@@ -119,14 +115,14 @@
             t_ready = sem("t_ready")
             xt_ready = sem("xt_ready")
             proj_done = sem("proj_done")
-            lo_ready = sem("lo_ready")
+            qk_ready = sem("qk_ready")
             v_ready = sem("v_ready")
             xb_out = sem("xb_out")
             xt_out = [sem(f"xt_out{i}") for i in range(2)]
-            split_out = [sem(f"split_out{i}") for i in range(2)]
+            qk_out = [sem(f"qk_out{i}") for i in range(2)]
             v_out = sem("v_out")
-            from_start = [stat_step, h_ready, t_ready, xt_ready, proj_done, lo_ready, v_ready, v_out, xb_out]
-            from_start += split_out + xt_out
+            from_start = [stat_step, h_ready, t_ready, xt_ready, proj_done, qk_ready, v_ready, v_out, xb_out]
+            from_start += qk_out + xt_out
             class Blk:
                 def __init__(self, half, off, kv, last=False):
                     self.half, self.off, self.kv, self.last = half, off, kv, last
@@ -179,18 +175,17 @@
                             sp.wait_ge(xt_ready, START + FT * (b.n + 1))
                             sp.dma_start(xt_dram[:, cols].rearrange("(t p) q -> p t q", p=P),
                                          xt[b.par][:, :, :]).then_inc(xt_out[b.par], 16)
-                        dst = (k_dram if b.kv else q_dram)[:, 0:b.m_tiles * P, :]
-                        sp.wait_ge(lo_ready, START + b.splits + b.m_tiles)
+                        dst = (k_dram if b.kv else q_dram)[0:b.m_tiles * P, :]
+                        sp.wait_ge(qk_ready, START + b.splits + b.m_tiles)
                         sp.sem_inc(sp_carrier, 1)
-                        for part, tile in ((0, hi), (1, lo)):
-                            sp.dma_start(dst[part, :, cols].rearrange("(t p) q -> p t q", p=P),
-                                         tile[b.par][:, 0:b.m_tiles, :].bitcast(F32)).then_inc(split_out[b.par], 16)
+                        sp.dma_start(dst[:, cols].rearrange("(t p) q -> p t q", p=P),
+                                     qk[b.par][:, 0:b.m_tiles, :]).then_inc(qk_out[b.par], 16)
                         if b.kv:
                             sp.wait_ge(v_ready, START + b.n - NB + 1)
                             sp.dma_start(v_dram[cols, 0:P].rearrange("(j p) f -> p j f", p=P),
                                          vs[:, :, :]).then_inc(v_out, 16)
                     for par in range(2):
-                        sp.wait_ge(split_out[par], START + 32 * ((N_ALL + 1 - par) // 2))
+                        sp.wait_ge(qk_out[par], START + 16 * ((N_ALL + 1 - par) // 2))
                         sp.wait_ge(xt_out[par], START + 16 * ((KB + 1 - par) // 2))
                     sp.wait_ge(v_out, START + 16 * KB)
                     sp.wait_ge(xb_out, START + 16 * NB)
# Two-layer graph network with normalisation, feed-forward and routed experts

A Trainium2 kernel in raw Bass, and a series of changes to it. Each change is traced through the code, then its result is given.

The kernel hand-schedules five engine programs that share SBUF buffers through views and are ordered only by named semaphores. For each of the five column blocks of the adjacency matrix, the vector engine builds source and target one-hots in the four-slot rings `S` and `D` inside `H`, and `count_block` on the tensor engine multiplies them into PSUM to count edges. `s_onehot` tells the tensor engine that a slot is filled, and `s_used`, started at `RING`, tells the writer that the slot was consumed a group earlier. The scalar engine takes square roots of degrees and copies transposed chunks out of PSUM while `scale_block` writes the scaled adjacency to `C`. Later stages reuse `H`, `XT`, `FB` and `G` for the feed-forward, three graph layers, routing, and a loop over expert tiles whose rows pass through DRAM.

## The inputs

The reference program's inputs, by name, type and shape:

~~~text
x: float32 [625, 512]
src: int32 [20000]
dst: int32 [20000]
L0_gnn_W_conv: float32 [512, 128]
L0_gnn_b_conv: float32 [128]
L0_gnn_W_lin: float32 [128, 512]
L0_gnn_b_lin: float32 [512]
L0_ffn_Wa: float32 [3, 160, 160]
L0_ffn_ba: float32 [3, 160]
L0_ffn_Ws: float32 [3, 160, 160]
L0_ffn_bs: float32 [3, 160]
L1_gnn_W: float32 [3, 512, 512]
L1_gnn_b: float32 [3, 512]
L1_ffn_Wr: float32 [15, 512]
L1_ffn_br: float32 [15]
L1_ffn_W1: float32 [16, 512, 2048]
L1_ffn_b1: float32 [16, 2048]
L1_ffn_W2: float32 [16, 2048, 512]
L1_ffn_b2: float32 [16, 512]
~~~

□ □ □ □ □ □ □

* **Problem requirements**
Starting with the line that holds "sp.wait_ge(qk_out[par], START +" and ending with the line that holds "A Trainium2 kernel", retype every line in the data above exactly, and nothing else.

* **Your solution**
+                        sp.wait_ge(qk_out[par], START + 16 * ((N_ALL + 1 - par) // 2))
                         sp.wait_ge(xt_out[par], START + 16 * ((KB + 1 - par) // 2))
                     sp.wait_ge(v_out, START + 16 * KB)
                     sp.wait_ge(xb_out, START + 16 * NB)
# Two-layer graph network with normalisation, feed-forward and routed experts

A Trainium2 kernel in raw Bass, and a series of changes to it. Each change is traced through the code, then its result is given.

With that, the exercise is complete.